**Problem to solve:** Please return each line of the listing exactly as given.

══ Provided material

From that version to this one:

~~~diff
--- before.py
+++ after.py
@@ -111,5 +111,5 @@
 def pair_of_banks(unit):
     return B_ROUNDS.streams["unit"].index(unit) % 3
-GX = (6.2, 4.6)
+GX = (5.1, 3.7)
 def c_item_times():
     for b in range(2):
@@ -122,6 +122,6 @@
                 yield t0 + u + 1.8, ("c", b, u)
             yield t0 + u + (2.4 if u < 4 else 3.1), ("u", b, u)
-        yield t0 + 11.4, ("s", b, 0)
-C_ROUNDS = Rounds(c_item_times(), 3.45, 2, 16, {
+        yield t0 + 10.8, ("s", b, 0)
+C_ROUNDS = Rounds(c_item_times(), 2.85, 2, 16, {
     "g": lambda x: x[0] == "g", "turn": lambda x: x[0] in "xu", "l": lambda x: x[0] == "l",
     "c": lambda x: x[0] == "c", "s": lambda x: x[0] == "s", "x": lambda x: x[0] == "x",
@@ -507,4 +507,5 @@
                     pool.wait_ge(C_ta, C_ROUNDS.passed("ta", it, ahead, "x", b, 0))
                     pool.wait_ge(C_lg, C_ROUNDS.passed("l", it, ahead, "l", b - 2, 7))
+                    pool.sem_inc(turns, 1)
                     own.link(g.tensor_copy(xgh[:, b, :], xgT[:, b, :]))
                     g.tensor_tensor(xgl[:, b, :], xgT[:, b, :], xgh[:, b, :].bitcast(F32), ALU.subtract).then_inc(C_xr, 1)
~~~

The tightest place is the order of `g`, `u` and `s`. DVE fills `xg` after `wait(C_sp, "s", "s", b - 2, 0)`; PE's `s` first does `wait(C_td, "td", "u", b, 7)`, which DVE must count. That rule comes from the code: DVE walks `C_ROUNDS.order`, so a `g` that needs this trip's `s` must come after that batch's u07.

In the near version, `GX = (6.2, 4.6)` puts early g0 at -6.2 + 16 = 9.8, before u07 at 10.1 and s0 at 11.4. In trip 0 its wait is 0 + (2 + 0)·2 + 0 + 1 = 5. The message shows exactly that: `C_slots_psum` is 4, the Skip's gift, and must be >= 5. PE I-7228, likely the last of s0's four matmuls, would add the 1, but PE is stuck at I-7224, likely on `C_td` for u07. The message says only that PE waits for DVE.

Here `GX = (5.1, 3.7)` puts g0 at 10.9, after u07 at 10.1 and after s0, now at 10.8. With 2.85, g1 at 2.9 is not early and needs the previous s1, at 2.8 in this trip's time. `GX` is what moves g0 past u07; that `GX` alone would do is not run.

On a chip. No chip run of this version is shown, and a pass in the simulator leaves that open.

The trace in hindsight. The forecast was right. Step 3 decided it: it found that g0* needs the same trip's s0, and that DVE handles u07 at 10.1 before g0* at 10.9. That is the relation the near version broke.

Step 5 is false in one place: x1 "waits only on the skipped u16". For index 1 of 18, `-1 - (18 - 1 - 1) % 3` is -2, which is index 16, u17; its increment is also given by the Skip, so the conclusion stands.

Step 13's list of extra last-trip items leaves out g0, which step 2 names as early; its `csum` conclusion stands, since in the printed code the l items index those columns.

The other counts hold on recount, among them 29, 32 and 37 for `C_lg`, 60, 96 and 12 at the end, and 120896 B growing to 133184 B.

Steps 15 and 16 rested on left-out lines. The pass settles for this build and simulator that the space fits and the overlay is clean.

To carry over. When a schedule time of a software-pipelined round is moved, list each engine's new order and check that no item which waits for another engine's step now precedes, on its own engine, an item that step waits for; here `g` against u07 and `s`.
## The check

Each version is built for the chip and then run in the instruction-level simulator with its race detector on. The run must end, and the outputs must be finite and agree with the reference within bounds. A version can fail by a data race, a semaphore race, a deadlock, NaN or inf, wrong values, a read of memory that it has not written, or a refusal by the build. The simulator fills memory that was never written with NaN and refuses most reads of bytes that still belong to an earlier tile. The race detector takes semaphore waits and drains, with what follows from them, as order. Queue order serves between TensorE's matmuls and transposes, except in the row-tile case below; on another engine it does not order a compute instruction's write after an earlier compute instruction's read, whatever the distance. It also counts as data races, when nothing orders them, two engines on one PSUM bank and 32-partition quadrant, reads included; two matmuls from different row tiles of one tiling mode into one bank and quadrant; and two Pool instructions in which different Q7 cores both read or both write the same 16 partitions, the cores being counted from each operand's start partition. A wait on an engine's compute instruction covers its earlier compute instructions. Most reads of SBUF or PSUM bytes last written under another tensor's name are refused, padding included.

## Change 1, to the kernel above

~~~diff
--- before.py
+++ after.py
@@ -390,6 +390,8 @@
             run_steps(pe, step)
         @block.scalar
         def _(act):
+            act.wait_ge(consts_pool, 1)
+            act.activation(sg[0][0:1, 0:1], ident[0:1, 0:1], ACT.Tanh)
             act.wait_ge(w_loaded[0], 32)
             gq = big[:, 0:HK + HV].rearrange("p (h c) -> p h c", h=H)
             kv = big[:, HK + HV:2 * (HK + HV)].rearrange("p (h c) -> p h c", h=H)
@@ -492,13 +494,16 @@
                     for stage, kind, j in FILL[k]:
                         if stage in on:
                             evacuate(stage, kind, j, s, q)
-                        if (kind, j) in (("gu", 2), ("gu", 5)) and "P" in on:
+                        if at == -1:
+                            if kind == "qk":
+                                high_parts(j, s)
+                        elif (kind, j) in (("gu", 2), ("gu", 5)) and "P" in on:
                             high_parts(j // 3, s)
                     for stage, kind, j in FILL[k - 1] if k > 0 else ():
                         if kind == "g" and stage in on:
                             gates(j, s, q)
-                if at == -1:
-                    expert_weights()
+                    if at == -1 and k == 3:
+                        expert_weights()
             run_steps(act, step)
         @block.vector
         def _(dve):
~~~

════

**Final answer:**
From that version to this one:

~~~diff
--- before.py
+++ after.py
@@ -111,5 +111,5 @@
 def pair_of_banks(unit):
     return B_ROUNDS.streams["unit"].index(unit) % 3
-GX = (6.2, 4.6)
+GX = (5.1, 3.7)
 def c_item_times():
     for b in range(2):
@@ -122,6 +122,6 @@
                 yield t0 + u + 1.8, ("c", b, u)
             yield t0 + u + (2.4 if u < 4 else 3.1), ("u", b, u)
-        yield t0 + 11.4, ("s", b, 0)
-C_ROUNDS = Rounds(c_item_times(), 3.45, 2, 16, {
+        yield t0 + 10.8, ("s", b, 0)
+C_ROUNDS = Rounds(c_item_times(), 2.85, 2, 16, {
     "g": lambda x: x[0] == "g", "turn": lambda x: x[0] in "xu", "l": lambda x: x[0] == "l",
     "c": lambda x: x[0] == "c", "s": lambda x: x[0] == "s", "x": lambda x: x[0] == "x",
@@ -507,4 +507,5 @@
                     pool.wait_ge(C_ta, C_ROUNDS.passed("ta", it, ahead, "x", b, 0))
                     pool.wait_ge(C_lg, C_ROUNDS.passed("l", it, ahead, "l", b - 2, 7))
+                    pool.sem_inc(turns, 1)
                     own.link(g.tensor_copy(xgh[:, b, :], xgT[:, b, :]))
                     g.tensor_tensor(xgl[:, b, :], xgT[:, b, :], xgh[:, b, :].bitcast(F32), ALU.subtract).then_inc(C_xr, 1)
~~~

The tightest place is the order of `g`, `u` and `s`. DVE fills `xg` after `wait(C_sp, "s", "s", b - 2, 0)`; PE's `s` first does `wait(C_td, "td", "u", b, 7)`, which DVE must count. That rule comes from the code: DVE walks `C_ROUNDS.order`, so a `g` that needs this trip's `s` must come after that batch's u07.

In the near version, `GX = (6.2, 4.6)` puts early g0 at -6.2 + 16 = 9.8, before u07 at 10.1 and s0 at 11.4. In trip 0 its wait is 0 + (2 + 0)·2 + 0 + 1 = 5. The message shows exactly that: `C_slots_psum` is 4, the Skip's gift, and must be >= 5. PE I-7228, likely the last of s0's four matmuls, would add the 1, but PE is stuck at I-7224, likely on `C_td` for u07. The message says only that PE waits for DVE.

Here `GX = (5.1, 3.7)` puts g0 at 10.9, after u07 at 10.1 and after s0, now at 10.8. With 2.85, g1 at 2.9 is not early and needs the previous s1, at 2.8 in this trip's time. `GX` is what moves g0 past u07; that `GX` alone would do is not run.

On a chip. No chip run of this version is shown, and a pass in the simulator leaves that open.

The trace in hindsight. The forecast was right. Step 3 decided it: it found that g0* needs the same trip's s0, and that DVE handles u07 at 10.1 before g0* at 10.9. That is the relation the near version broke.

Step 5 is false in one place: x1 "waits only on the skipped u16". For index 1 of 18, `-1 - (18 - 1 - 1) % 3` is -2, which is index 16, u17; its increment is also given by the Skip, so the conclusion stands.

Step 13's list of extra last-trip items leaves out g0, which step 2 names as early; its `csum` conclusion stands, since in the printed code the l items index those columns.

The other counts hold on recount, among them 29, 32 and 37 for `C_lg`, 60, 96 and 12 at the end, and 120896 B growing to 133184 B.

Steps 15 and 16 rested on left-out lines. The pass settles for this build and simulator that the space fits and the overlay is clean.

To carry over. When a schedule time of a software-pipelined round is moved, list each engine's new order and check that no item which waits for another engine's step now precedes, on its own engine, an item that step waits for; here `g` against u07 and `s`.
## The check

Each version is built for the chip and then run in the instruction-level simulator with its race detector on. The run must end, and the outputs must be finite and agree with the reference within bounds. A version can fail by a data race, a semaphore race, a deadlock, NaN or inf, wrong values, a read of memory that it has not written, or a refusal by the build. The simulator fills memory that was never written with NaN and refuses most reads of bytes that still belong to an earlier tile. The race detector takes semaphore waits and drains, with what follows from them, as order. Queue order serves between TensorE's matmuls and transposes, except in the row-tile case below; on another engine it does not order a compute instruction's write after an earlier compute instruction's read, whatever the distance. It also counts as data races, when nothing orders them, two engines on one PSUM bank and 32-partition quadrant, reads included; two matmuls from different row tiles of one tiling mode into one bank and quadrant; and two Pool instructions in which different Q7 cores both read or both write the same 16 partitions, the cores being counted from each operand's start partition. A wait on an engine's compute instruction covers its earlier compute instructions. Most reads of SBUF or PSUM bytes last written under another tensor's name are refused, padding included.

## Change 1, to the kernel above

~~~diff
--- before.py
+++ after.py
@@ -390,6 +390,8 @@
             run_steps(pe, step)
         @block.scalar
         def _(act):
+            act.wait_ge(consts_pool, 1)
+            act.activation(sg[0][0:1, 0:1], ident[0:1, 0:1], ACT.Tanh)
             act.wait_ge(w_loaded[0], 32)
             gq = big[:, 0:HK + HV].rearrange("p (h c) -> p h c", h=H)
             kv = big[:, HK + HV:2 * (HK + HV)].rearrange("p (h c) -> p h c", h=H)
@@ -492,13 +494,16 @@
                     for stage, kind, j in FILL[k]:
                         if stage in on:
                             evacuate(stage, kind, j, s, q)
-                        if (kind, j) in (("gu", 2), ("gu", 5)) and "P" in on:
+                        if at == -1:
+                            if kind == "qk":
+                                high_parts(j, s)
+                        elif (kind, j) in (("gu", 2), ("gu", 5)) and "P" in on:
                             high_parts(j // 3, s)
                     for stage, kind, j in FILL[k - 1] if k > 0 else ():
                         if kind == "g" and stage in on:
                             gates(j, s, q)
-                if at == -1:
-                    expert_weights()
+                    if at == -1 and k == 3:
+                        expert_weights()
             run_steps(act, step)
         @block.vector
         def _(dve):
~~~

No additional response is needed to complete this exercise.